Exercise: Your answer is the lines below, exactly, from the one that contains "in expert 0." through the one that contains "- bank1_112 (line 139, id: 2)", both included.

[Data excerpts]
..........

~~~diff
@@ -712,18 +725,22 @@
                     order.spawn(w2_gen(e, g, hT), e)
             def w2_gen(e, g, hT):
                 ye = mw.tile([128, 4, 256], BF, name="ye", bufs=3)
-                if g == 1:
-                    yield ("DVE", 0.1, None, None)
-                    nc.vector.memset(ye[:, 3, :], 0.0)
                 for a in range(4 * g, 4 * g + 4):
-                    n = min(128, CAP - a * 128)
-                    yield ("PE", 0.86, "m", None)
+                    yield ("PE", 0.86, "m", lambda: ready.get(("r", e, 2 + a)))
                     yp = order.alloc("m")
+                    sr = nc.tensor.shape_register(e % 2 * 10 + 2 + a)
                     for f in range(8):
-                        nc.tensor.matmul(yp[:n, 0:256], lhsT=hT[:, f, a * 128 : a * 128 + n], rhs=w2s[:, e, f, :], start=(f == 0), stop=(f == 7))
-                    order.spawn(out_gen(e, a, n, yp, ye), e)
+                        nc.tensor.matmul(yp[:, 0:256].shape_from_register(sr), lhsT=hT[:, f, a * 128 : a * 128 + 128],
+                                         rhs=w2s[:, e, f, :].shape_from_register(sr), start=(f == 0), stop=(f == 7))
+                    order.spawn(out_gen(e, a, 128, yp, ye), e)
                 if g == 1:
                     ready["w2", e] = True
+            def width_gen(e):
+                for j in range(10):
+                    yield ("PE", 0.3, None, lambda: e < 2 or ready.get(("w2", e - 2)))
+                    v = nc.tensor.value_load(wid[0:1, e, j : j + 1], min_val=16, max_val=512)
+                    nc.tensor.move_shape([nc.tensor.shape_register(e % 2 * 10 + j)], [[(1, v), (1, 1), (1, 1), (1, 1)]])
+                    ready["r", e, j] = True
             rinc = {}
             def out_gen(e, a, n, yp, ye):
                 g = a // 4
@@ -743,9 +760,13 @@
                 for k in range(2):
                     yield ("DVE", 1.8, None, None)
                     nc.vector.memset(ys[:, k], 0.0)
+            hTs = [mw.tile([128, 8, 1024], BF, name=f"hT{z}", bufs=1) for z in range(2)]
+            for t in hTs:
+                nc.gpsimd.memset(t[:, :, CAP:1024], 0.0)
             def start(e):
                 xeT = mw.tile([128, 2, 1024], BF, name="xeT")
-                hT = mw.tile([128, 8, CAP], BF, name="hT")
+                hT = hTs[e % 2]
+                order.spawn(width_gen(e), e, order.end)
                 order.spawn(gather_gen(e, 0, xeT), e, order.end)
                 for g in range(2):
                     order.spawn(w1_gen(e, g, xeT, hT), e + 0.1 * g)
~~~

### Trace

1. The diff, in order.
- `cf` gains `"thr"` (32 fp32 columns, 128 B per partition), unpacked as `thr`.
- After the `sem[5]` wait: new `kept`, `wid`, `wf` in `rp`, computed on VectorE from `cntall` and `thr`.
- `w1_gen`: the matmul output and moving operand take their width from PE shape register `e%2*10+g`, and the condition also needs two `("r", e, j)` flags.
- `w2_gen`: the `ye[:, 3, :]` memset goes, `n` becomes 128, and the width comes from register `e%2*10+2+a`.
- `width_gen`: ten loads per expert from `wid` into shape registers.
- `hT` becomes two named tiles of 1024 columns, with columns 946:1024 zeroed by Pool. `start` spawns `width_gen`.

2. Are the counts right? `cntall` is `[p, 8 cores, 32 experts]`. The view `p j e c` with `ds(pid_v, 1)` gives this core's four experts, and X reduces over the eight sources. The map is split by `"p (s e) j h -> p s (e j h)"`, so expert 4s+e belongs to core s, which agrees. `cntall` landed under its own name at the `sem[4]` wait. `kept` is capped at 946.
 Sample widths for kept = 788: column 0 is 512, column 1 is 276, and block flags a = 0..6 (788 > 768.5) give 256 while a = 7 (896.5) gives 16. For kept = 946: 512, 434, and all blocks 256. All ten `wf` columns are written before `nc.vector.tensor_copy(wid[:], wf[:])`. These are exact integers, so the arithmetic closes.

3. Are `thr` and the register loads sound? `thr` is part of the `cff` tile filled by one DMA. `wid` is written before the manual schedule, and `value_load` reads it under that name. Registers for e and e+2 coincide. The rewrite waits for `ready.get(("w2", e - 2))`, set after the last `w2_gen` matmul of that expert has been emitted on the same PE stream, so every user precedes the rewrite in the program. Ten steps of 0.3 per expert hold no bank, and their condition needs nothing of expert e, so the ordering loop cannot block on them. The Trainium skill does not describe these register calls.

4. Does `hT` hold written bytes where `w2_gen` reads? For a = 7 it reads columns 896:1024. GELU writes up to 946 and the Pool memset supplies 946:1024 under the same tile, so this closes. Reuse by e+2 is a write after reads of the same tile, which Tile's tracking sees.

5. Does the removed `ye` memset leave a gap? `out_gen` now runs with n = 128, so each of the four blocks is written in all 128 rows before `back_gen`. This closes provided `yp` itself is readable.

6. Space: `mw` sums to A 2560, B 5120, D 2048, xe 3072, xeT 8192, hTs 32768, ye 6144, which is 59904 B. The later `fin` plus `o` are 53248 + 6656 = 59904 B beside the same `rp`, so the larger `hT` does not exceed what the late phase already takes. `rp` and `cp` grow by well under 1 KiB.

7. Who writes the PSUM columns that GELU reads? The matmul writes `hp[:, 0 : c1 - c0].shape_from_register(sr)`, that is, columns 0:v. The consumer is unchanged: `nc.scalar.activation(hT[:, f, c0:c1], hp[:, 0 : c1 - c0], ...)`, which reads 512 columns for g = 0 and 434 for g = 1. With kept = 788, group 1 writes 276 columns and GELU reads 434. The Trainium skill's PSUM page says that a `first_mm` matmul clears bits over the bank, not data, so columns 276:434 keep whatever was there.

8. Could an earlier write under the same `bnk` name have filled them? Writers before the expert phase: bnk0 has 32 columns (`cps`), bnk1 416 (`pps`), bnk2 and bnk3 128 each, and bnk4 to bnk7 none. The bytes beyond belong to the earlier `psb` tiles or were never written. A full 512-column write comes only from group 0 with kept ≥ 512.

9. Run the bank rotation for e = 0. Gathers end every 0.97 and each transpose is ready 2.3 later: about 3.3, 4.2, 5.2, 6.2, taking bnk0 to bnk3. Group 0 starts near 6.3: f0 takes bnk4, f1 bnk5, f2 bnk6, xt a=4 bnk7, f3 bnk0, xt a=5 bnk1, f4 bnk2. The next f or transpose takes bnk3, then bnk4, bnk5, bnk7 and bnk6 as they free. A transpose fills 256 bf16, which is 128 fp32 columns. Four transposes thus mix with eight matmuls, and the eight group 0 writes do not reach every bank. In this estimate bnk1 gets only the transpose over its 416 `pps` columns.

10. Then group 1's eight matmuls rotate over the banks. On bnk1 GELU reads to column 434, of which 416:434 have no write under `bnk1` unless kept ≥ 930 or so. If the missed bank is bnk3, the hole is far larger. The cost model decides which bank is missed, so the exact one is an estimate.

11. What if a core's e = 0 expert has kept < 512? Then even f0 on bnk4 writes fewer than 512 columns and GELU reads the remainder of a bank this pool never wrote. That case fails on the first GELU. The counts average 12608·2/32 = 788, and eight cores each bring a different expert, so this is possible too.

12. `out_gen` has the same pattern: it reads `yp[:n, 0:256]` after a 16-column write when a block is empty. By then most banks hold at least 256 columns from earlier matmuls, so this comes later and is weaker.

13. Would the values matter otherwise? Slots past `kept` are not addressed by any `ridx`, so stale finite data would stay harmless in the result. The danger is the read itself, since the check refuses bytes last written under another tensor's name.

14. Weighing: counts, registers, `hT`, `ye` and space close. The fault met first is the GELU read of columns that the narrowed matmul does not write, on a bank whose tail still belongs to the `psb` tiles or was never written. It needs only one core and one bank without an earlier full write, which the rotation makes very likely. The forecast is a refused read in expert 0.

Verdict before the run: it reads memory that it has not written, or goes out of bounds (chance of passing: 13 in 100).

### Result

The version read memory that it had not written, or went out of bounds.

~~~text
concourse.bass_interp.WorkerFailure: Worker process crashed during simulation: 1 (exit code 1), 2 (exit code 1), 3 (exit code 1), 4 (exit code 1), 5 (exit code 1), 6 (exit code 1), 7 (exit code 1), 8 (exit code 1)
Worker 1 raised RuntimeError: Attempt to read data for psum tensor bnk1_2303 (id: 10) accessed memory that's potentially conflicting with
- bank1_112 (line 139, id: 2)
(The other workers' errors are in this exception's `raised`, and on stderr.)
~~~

..........

Written response:
14. Weighing: counts, registers, `hT`, `ye` and space close. The fault met first is the GELU read of columns that the narrowed matmul does not write, on a bank whose tail still belongs to the `psb` tiles or was never written. It needs only one core and one bank without an earlier full write, which the rotation makes very likely. The forecast is a refused read in expert 0.

Verdict before the run: it reads memory that it has not written, or goes out of bounds (chance of passing: 13 in 100).

### Result

The version read memory that it had not written, or went out of bounds.

~~~text
concourse.bass_interp.WorkerFailure: Worker process crashed during simulation: 1 (exit code 1), 2 (exit code 1), 3 (exit code 1), 4 (exit code 1), 5 (exit code 1), 6 (exit code 1), 7 (exit code 1), 8 (exit code 1)
Worker 1 raised RuntimeError: Attempt to read data for psum tensor bnk1_2303 (id: 10) accessed memory that's potentially conflicting with
- bank1_112 (line 139, id: 2)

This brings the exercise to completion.